(Collection entries)
####
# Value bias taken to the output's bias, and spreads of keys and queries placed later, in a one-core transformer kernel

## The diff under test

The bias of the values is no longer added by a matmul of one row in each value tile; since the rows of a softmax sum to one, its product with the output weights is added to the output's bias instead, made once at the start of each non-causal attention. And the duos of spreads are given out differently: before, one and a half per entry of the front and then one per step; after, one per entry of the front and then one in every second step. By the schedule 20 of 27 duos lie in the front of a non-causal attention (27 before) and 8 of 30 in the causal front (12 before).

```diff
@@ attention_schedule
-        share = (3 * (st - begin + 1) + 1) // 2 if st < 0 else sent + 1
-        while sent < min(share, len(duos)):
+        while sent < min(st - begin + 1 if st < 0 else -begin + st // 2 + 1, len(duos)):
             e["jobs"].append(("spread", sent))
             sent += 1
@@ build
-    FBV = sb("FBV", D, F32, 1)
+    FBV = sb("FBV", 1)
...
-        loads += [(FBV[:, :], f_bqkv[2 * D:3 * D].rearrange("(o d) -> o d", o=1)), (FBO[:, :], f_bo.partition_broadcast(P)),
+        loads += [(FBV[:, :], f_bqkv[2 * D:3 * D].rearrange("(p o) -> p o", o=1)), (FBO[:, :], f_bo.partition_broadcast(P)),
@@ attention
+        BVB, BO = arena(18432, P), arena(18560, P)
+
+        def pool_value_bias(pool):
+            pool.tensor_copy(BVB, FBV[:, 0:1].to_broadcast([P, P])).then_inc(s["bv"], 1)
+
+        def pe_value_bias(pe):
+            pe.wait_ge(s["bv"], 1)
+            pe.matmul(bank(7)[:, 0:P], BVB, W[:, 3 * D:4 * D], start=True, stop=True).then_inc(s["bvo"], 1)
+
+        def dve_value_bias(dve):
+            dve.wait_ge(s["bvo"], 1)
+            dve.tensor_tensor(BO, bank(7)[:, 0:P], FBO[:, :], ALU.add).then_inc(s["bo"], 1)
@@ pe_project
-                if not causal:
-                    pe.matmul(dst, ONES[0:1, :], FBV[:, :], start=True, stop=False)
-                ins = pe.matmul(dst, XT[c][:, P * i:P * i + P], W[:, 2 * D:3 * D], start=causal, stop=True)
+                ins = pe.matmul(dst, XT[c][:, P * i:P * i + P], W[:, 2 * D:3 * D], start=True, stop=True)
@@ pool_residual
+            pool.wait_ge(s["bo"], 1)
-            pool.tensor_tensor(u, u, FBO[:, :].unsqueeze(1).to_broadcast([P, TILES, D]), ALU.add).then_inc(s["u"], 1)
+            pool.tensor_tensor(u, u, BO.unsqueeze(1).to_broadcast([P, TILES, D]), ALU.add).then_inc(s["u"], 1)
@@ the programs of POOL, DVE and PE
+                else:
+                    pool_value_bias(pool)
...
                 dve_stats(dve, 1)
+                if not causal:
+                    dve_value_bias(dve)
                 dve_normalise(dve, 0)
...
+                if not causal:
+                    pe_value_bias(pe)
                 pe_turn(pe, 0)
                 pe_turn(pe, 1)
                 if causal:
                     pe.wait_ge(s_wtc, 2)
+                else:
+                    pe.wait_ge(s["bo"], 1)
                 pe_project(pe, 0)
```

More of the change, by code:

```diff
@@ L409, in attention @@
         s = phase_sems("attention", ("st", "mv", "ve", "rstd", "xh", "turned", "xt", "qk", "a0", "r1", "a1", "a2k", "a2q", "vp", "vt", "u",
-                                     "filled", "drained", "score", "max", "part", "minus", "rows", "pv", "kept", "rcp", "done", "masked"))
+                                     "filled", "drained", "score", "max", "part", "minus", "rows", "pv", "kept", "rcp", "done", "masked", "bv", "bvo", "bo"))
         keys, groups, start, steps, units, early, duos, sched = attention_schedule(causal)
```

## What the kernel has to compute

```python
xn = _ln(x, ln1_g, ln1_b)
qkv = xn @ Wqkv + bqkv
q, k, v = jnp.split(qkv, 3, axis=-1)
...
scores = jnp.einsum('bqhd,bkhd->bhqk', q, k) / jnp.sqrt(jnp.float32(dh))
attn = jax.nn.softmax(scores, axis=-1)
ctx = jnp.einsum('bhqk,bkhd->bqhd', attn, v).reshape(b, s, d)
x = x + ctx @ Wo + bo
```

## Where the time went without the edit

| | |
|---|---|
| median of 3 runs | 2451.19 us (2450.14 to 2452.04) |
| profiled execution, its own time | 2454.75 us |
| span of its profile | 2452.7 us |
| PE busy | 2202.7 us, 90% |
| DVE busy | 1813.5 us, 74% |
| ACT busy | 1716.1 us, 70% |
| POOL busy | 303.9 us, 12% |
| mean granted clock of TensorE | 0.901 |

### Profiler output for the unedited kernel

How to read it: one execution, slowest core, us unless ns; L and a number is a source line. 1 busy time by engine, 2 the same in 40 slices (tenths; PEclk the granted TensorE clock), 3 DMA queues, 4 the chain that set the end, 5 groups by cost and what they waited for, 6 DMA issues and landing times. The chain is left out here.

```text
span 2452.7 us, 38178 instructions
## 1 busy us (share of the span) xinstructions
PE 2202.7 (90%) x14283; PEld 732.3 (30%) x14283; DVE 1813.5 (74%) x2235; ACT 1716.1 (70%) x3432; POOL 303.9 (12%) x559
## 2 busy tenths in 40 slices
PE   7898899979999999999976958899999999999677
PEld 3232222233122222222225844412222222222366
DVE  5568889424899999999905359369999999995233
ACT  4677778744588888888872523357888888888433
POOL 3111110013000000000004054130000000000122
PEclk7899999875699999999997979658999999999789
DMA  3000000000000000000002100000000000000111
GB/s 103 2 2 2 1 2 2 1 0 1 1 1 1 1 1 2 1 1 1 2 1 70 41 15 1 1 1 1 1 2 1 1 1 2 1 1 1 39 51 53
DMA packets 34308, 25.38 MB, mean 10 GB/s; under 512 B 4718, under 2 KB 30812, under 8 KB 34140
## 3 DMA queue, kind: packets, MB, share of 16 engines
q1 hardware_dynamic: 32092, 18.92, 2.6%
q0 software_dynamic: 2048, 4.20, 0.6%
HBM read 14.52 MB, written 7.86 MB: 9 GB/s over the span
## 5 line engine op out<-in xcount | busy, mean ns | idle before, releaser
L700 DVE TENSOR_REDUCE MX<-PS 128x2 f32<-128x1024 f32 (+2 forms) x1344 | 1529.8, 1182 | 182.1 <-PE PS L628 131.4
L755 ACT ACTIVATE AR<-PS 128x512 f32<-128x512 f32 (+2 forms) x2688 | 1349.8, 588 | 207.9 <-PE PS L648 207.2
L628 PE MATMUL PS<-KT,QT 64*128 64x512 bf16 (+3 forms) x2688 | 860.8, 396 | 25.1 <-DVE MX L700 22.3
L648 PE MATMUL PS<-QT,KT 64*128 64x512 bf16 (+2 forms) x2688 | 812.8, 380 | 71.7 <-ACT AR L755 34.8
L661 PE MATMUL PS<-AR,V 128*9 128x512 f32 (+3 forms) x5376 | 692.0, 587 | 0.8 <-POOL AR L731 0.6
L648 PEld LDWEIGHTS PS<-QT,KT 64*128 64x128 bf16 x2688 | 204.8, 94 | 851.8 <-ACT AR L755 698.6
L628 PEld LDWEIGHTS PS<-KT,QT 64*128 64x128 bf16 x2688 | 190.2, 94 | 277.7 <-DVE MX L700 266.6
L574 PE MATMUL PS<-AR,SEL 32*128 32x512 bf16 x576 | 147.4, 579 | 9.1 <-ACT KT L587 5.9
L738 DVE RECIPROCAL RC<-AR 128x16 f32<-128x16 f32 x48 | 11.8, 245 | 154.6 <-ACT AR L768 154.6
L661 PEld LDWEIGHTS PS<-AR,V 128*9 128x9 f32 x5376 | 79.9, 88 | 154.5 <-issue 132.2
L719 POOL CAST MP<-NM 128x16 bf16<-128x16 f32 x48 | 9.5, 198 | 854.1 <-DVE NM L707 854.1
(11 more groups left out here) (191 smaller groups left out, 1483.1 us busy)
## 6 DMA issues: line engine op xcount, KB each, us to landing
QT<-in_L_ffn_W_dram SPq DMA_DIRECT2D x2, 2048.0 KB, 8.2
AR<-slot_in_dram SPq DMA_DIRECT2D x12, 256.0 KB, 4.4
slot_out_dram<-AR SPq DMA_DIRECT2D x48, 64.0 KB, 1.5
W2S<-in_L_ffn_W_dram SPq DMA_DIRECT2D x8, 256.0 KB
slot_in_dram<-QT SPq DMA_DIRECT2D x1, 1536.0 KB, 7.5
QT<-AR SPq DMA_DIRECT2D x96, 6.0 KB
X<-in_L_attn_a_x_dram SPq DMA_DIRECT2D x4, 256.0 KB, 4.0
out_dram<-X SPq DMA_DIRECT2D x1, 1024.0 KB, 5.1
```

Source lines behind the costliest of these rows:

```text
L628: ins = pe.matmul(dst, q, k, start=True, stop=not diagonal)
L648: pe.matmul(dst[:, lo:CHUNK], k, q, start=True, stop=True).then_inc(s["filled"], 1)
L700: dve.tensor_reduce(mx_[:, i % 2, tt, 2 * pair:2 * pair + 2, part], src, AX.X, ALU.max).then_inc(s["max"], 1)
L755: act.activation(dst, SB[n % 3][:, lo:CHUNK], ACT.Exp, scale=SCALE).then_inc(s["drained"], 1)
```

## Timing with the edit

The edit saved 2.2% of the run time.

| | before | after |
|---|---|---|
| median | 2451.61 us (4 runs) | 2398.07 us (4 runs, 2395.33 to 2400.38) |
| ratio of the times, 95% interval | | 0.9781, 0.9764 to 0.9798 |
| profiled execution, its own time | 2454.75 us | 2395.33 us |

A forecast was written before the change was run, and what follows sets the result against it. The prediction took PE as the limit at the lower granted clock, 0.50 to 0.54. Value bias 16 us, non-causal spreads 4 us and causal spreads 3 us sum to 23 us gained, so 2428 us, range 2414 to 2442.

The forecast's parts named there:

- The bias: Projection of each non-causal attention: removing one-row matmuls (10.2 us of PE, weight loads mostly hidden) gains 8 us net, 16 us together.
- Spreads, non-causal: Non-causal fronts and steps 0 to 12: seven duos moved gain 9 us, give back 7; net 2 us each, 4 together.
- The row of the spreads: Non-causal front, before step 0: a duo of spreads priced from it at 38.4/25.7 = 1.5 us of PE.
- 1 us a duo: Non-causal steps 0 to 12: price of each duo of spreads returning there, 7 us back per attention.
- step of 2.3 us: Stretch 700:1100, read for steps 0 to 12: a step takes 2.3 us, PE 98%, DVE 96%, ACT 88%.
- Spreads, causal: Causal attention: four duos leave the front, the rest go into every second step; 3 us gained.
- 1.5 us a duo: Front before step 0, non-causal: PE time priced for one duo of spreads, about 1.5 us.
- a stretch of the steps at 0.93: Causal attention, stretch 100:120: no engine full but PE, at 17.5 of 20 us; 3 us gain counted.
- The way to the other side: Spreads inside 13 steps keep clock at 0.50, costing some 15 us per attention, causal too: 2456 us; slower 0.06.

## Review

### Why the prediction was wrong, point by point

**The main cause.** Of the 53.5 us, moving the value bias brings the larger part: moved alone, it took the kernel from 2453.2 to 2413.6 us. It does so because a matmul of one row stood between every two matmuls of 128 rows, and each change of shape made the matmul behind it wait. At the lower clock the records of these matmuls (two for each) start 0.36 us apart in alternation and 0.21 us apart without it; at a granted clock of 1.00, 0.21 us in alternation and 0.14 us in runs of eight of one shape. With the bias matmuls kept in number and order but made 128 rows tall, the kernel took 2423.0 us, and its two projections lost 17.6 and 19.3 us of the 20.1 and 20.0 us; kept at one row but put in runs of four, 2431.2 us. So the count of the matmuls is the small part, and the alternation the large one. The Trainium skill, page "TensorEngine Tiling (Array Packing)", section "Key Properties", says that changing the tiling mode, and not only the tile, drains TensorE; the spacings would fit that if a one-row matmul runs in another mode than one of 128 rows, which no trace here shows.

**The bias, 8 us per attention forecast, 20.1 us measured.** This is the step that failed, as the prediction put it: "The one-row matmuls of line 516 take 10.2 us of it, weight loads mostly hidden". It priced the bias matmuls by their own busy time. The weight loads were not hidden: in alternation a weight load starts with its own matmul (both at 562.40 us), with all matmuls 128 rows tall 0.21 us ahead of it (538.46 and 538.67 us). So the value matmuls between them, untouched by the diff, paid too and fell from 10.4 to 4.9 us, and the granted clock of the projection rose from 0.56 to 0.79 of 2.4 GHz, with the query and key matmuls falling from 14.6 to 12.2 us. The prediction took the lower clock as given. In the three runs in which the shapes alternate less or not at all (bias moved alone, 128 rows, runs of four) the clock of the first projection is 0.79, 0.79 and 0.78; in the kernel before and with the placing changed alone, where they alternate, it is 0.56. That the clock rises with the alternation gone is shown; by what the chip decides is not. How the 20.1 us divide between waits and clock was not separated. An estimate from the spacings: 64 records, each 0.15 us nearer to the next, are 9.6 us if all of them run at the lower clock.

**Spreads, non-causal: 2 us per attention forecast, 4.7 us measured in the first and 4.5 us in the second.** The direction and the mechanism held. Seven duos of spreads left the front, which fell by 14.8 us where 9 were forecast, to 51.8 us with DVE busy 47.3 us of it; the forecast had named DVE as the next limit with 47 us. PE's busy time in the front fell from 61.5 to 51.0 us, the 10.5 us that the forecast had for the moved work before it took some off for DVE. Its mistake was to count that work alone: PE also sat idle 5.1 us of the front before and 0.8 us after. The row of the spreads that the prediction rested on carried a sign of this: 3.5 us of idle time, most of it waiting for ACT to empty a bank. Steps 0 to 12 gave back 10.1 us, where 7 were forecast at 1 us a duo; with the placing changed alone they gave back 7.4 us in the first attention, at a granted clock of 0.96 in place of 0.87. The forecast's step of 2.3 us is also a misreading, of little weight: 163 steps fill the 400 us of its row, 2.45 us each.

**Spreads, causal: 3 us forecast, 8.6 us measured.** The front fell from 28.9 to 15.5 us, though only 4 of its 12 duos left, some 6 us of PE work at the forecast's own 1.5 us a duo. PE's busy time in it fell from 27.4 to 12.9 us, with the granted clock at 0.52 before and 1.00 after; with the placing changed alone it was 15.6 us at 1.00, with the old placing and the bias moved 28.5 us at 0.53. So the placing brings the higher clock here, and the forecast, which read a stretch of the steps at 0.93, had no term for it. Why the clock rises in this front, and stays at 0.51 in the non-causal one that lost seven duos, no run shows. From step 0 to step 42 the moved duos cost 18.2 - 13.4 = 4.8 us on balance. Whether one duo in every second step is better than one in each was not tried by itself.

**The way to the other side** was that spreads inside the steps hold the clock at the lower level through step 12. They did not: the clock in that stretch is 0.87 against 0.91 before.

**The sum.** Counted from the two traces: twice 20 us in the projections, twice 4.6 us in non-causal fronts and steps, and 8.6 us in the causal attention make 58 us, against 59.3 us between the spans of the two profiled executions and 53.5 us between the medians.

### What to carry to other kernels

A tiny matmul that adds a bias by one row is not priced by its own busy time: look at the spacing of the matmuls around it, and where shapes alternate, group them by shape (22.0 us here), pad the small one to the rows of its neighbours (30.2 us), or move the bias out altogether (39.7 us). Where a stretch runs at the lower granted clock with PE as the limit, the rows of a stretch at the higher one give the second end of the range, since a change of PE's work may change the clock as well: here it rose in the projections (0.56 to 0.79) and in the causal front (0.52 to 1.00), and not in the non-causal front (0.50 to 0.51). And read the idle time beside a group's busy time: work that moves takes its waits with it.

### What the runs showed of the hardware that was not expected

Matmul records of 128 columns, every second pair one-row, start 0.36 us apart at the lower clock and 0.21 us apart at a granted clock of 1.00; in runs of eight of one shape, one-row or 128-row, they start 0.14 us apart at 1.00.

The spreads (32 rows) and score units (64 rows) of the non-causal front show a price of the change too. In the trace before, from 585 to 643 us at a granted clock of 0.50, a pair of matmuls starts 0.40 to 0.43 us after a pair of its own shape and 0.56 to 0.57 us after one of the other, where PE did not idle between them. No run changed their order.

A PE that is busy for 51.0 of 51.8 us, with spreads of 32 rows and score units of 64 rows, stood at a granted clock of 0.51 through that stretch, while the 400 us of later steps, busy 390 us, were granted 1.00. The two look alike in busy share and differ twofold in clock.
####
• Try it
Your answer must be a single number: the count of lines above that contain the string "fronts".

• Output below
2